Como pude escrever isto, que ainda não sei nomear e que me assombra quando

releio? Como pude abandonar esse texto durante anos naquela casa de campo

constantemente inundada no inverno? ... . A Dor é uma das coisas mais

importantes de minha vida. A palavra “escrito” não seria adequada.

Encontrei-me diante de páginas metodicamente repletas de uma letra

extraordinariamente regular e calma.
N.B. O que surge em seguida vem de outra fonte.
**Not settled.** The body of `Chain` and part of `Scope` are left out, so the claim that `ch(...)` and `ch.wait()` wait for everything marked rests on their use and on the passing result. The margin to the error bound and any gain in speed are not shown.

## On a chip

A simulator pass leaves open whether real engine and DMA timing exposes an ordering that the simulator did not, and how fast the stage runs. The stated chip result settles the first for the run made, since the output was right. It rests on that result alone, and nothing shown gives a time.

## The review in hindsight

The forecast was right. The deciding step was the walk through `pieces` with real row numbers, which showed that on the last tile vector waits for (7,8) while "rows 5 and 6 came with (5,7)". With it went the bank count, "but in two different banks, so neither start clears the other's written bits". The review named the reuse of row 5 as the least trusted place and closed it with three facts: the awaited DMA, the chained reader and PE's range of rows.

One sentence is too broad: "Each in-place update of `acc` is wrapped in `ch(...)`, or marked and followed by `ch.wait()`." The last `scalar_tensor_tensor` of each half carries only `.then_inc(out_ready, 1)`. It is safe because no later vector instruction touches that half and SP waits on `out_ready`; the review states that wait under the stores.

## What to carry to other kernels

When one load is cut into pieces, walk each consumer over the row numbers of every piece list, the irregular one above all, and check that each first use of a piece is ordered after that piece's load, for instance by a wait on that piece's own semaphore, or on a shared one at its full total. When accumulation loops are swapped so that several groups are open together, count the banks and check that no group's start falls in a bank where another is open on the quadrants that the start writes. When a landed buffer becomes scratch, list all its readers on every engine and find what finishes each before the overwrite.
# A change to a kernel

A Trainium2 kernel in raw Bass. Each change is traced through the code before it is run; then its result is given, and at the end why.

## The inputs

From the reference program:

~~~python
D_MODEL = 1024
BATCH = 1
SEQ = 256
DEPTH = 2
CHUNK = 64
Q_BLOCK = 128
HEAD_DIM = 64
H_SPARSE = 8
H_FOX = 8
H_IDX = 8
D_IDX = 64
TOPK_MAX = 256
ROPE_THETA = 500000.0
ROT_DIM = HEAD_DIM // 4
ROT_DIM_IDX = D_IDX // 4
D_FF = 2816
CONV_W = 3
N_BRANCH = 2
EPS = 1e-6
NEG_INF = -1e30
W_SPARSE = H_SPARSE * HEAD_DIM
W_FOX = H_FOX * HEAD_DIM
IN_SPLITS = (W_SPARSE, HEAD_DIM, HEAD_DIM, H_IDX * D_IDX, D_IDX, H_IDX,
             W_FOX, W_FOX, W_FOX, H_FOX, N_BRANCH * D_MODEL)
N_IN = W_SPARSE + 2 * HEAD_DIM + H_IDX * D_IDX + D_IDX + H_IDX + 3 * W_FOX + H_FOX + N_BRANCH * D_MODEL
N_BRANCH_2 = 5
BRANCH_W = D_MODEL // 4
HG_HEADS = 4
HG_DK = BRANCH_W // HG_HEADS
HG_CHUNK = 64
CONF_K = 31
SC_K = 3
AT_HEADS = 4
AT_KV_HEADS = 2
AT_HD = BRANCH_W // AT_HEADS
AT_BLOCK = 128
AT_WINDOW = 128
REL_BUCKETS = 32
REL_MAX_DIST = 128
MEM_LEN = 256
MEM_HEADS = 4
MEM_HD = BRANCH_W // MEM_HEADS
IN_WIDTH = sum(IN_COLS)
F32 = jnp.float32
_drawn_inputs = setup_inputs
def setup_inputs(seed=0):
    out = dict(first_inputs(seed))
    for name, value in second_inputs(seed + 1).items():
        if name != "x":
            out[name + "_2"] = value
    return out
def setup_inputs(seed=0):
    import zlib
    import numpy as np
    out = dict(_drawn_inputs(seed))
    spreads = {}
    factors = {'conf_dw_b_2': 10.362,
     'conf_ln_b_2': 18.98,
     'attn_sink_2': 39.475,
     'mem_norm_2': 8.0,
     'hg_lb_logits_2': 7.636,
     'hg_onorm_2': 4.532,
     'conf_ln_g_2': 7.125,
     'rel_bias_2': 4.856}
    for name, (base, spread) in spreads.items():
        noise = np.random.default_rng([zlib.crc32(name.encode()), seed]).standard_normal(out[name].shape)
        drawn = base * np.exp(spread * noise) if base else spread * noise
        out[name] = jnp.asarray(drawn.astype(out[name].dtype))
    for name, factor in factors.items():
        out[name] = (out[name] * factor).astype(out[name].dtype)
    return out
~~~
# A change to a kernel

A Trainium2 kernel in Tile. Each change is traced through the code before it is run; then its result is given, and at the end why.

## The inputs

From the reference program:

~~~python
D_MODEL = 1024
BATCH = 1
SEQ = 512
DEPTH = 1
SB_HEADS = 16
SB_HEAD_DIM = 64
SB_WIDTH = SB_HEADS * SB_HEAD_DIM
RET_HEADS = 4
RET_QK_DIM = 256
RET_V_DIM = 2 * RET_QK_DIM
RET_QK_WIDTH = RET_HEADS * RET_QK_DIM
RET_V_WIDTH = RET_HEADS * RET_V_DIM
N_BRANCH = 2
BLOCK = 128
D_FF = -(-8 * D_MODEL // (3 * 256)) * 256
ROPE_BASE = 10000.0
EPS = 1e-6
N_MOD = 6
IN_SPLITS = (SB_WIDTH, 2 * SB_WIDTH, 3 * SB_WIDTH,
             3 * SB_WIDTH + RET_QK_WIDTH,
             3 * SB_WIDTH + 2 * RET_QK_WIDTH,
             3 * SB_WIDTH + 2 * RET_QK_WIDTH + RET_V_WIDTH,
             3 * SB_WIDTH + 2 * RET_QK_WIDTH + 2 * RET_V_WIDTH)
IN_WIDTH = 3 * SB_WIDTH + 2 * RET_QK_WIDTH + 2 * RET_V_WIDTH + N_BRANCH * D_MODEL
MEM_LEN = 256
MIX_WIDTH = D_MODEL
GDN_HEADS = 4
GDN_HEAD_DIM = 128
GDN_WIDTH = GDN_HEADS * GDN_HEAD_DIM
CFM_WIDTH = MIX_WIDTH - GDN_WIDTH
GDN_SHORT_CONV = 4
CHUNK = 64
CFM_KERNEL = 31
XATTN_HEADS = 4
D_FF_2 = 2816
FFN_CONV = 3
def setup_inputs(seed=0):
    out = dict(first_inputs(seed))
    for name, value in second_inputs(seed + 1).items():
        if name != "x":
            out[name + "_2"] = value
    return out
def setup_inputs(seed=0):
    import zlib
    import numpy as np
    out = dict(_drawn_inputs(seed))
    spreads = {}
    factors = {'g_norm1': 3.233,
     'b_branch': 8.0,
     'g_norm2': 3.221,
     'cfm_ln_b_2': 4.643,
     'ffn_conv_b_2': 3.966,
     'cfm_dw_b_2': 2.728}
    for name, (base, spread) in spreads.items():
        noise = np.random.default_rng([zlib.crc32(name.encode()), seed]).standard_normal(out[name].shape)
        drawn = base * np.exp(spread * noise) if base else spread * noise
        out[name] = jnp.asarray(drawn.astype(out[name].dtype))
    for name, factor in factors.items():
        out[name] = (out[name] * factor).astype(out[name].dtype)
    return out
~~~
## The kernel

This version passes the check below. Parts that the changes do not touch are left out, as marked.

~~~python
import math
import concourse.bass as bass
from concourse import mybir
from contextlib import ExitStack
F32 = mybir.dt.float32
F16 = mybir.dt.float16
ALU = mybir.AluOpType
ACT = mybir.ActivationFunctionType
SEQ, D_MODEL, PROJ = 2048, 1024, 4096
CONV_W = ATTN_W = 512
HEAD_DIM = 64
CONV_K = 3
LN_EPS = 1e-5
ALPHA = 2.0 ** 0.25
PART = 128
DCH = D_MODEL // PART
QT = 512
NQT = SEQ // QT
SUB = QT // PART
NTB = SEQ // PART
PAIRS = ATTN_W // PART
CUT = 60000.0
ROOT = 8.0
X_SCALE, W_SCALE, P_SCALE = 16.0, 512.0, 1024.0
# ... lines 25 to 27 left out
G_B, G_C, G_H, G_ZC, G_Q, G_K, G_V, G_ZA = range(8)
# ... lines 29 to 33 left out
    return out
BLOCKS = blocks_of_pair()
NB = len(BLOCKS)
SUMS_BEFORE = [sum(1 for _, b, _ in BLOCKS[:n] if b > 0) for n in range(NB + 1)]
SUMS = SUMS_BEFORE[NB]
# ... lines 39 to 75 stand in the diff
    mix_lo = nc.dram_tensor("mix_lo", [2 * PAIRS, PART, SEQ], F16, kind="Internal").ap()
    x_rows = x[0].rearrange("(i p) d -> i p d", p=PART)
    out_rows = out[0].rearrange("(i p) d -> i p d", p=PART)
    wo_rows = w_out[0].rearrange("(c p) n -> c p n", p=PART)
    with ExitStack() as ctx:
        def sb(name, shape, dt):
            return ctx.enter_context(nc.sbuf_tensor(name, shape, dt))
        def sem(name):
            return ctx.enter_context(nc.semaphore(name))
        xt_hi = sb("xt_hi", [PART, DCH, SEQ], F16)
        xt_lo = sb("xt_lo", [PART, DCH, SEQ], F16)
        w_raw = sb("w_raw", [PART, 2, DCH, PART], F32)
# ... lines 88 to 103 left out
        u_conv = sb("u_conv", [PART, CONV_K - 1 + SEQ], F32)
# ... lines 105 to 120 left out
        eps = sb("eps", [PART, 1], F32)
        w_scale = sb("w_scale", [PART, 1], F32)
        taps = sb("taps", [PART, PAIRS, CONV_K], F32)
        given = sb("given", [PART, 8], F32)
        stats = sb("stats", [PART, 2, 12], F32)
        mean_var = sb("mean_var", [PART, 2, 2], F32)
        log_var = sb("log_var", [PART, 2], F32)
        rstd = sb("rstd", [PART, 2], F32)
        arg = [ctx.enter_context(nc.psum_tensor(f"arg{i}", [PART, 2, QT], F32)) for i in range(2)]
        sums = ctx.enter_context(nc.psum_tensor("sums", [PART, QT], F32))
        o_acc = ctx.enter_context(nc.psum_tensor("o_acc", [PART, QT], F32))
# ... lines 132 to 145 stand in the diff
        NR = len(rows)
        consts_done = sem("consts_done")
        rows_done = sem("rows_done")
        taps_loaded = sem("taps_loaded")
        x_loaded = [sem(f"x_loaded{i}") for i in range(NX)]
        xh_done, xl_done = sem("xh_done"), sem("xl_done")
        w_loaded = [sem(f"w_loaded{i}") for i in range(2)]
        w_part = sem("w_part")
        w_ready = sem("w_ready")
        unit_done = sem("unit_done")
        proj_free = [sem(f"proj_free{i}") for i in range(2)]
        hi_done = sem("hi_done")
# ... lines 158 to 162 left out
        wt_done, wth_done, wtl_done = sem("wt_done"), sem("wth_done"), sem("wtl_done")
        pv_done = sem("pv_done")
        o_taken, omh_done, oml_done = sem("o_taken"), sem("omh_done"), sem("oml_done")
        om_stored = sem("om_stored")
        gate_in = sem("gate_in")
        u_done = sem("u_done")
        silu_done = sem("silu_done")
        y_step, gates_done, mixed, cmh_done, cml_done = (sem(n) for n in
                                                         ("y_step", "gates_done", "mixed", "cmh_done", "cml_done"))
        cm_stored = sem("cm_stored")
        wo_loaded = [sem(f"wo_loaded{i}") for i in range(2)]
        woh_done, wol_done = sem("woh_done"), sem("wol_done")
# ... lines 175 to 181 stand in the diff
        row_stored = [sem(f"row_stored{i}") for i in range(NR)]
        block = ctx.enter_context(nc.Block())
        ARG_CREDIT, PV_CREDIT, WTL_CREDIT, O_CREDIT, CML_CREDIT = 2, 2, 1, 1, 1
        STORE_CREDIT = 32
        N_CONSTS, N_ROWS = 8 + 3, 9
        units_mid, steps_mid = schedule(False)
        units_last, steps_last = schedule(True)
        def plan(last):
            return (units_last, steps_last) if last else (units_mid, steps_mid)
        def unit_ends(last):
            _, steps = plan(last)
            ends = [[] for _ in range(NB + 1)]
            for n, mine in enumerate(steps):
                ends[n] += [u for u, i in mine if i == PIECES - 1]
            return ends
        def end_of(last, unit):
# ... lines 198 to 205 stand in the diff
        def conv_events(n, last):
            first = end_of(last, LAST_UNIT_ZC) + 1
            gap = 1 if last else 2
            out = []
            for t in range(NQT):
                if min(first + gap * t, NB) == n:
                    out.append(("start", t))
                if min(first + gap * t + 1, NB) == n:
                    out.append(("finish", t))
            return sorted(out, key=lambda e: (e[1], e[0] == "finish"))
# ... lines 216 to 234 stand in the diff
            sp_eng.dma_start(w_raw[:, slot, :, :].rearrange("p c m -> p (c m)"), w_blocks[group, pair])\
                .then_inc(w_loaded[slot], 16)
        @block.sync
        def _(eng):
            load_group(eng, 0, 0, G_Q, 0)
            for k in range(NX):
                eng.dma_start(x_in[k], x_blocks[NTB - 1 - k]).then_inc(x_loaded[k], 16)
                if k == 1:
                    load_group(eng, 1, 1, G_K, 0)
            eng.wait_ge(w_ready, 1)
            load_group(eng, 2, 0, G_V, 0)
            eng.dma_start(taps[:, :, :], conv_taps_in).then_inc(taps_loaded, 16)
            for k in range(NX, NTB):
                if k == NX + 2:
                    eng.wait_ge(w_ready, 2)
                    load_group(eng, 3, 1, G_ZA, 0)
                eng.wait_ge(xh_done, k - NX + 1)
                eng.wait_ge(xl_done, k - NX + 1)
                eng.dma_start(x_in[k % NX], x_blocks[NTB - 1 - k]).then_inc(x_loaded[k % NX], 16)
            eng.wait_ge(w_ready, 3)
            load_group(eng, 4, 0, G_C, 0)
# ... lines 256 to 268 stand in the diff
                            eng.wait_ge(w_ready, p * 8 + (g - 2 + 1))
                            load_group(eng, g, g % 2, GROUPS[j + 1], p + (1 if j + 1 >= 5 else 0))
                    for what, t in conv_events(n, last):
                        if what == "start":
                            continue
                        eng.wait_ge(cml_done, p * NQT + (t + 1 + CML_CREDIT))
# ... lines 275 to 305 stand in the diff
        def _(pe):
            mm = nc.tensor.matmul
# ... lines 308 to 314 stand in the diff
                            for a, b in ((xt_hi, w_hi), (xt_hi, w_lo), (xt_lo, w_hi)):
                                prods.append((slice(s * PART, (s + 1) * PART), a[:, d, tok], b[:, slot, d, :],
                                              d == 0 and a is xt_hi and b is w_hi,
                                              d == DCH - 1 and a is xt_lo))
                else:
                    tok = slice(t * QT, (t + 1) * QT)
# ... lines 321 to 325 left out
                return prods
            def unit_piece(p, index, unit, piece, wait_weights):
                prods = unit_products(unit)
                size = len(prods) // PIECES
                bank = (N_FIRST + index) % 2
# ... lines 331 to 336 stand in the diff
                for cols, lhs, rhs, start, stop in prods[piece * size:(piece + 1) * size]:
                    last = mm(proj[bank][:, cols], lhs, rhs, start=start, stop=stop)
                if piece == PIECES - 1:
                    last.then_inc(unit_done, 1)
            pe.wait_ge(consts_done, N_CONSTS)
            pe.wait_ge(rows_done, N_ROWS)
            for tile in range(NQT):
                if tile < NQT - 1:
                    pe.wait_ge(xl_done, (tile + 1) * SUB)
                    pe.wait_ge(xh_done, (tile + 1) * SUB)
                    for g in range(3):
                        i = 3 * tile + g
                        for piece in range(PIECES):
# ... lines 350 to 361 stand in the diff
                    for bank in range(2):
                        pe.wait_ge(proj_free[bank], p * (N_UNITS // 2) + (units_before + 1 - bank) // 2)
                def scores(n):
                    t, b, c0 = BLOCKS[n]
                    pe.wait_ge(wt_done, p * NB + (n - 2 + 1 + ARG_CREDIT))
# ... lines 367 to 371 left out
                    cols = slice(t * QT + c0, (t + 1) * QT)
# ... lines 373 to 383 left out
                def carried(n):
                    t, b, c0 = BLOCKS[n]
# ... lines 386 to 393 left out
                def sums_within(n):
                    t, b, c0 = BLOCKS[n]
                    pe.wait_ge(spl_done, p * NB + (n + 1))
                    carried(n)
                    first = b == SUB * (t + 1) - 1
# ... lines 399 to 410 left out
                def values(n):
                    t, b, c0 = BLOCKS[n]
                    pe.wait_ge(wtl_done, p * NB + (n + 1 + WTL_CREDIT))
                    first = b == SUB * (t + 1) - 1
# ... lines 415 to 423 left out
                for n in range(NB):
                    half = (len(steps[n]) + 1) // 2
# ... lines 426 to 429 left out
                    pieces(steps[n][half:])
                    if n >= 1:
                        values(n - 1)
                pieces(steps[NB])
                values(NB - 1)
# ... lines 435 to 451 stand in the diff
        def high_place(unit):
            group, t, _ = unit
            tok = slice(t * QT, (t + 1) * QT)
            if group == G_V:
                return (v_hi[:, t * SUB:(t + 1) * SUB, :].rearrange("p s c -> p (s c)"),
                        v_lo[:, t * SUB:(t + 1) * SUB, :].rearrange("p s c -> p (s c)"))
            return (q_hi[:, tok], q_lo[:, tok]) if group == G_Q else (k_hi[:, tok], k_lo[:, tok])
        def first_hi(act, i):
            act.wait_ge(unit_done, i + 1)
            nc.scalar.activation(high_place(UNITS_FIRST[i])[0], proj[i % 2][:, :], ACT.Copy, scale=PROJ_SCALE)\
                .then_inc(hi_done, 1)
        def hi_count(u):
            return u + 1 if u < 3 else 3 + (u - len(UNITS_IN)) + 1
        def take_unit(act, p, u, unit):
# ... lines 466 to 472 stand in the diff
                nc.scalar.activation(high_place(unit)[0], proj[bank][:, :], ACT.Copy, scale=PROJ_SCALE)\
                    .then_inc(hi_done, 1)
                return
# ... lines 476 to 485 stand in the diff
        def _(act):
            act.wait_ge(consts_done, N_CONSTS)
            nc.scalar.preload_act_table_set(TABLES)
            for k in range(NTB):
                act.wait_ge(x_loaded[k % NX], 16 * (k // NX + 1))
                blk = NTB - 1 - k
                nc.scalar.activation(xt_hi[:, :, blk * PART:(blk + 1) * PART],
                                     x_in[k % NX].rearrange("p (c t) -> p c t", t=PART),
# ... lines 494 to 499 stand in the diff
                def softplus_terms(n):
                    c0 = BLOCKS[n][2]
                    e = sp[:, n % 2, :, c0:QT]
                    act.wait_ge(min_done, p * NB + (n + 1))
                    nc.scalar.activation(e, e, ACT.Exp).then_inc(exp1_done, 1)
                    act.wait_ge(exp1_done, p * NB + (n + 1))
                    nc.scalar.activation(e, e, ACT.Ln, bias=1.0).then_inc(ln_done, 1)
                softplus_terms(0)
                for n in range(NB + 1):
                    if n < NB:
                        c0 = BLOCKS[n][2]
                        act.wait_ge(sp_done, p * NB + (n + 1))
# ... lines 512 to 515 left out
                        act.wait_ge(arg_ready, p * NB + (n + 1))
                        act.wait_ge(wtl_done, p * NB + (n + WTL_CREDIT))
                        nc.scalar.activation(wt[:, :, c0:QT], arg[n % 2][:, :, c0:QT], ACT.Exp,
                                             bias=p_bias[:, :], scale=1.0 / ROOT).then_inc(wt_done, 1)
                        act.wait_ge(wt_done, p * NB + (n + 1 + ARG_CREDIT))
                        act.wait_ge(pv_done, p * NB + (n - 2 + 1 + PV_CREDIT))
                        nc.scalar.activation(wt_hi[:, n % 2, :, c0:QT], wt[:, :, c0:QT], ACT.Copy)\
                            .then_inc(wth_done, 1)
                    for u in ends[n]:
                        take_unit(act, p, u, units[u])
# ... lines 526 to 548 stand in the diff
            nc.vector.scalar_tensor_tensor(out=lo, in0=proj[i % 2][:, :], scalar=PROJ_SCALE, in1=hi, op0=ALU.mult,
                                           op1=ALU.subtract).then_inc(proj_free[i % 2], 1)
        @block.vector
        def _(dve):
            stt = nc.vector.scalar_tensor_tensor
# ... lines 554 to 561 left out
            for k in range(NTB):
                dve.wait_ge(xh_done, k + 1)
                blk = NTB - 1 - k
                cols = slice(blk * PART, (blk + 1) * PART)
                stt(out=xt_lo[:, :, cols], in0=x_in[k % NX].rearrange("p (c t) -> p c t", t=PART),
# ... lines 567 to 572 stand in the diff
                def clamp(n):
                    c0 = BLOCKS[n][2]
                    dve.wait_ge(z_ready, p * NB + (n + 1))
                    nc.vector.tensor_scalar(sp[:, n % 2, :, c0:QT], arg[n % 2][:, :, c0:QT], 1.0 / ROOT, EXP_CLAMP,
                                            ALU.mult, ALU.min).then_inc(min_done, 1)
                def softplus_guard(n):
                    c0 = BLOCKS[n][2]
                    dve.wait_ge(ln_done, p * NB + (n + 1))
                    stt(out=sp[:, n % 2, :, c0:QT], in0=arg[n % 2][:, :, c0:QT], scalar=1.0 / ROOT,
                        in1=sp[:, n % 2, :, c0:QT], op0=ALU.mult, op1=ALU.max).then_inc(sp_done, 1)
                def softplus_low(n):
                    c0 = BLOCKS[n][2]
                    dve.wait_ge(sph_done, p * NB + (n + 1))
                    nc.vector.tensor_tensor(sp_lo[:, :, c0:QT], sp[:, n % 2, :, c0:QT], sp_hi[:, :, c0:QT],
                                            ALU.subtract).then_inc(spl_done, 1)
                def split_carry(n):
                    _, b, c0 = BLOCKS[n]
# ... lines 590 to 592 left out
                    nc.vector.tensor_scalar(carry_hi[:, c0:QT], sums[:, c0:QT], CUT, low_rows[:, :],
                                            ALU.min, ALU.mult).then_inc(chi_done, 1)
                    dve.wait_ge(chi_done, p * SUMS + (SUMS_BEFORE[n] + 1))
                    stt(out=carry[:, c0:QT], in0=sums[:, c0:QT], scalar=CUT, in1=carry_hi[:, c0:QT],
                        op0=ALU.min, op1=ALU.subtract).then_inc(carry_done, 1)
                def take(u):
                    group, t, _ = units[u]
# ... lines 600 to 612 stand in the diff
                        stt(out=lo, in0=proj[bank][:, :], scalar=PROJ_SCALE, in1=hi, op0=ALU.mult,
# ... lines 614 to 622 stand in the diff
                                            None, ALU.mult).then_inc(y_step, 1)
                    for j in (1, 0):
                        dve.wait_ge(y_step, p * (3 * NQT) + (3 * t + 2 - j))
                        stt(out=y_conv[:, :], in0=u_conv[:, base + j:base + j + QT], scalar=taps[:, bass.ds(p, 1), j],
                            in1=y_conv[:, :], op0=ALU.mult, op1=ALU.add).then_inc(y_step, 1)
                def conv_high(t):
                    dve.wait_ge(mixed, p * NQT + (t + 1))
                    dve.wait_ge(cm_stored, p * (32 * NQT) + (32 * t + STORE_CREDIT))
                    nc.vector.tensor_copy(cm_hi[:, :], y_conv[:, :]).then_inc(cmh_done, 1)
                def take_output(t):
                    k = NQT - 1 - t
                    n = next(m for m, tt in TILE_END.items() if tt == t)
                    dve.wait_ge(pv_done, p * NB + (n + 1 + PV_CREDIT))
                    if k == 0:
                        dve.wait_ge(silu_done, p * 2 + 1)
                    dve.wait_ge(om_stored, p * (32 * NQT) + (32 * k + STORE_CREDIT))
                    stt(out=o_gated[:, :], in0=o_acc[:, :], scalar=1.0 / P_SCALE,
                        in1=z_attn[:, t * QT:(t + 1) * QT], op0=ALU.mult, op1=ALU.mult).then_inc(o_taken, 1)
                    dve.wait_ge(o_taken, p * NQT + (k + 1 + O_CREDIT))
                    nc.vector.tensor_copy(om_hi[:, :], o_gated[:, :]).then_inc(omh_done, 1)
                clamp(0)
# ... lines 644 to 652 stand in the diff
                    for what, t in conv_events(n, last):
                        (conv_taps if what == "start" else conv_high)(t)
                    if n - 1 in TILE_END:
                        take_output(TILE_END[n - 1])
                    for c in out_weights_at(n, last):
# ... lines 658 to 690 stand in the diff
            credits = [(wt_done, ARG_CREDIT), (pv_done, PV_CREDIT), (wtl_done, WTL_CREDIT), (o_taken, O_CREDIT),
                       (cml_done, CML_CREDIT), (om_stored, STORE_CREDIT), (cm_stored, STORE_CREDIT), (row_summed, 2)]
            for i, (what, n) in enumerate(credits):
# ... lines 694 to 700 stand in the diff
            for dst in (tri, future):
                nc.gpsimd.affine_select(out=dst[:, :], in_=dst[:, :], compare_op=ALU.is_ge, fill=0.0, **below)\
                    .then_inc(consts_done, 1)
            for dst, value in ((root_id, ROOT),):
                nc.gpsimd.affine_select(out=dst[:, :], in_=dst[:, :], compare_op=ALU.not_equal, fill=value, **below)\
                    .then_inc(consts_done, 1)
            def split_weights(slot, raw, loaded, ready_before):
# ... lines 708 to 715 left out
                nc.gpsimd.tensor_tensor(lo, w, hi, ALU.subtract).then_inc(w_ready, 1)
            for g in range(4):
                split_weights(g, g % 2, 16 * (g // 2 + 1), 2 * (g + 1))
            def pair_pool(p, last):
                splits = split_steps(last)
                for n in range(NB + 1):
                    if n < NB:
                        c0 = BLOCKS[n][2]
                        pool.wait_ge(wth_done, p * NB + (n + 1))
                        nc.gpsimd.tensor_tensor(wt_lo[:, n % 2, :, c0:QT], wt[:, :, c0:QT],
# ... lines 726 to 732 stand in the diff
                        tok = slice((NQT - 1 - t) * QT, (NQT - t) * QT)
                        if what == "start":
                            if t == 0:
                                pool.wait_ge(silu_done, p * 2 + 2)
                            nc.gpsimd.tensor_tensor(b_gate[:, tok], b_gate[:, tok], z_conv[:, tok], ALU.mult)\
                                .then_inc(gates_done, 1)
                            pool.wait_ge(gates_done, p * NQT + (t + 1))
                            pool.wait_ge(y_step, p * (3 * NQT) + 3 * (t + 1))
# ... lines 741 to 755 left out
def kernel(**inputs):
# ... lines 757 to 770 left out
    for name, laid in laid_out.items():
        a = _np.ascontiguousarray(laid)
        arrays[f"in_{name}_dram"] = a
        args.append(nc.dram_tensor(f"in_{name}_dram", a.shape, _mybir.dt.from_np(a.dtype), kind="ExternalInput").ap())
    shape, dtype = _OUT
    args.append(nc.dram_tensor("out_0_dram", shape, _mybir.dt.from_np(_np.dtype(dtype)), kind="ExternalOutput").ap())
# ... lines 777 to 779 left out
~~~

Encontrei-me diante de uma fenomenal

desordem do pensamento e do sentimento que não ousei tocar, e comparada

à qual a literatura me envergonha. ( p. 8).

A dor se manifesta lancinante no corpo, mas também é representada nas criações humanas

de diversos modos, na Bíblia e na Mitologia Grega como punição divina, nas

Belas Artes conservando seu aspecto irrepresentável, nas Ciências Biológicas através

das pesquisas semiológicas e pela busca de tratamento a fim de apaziguá-la.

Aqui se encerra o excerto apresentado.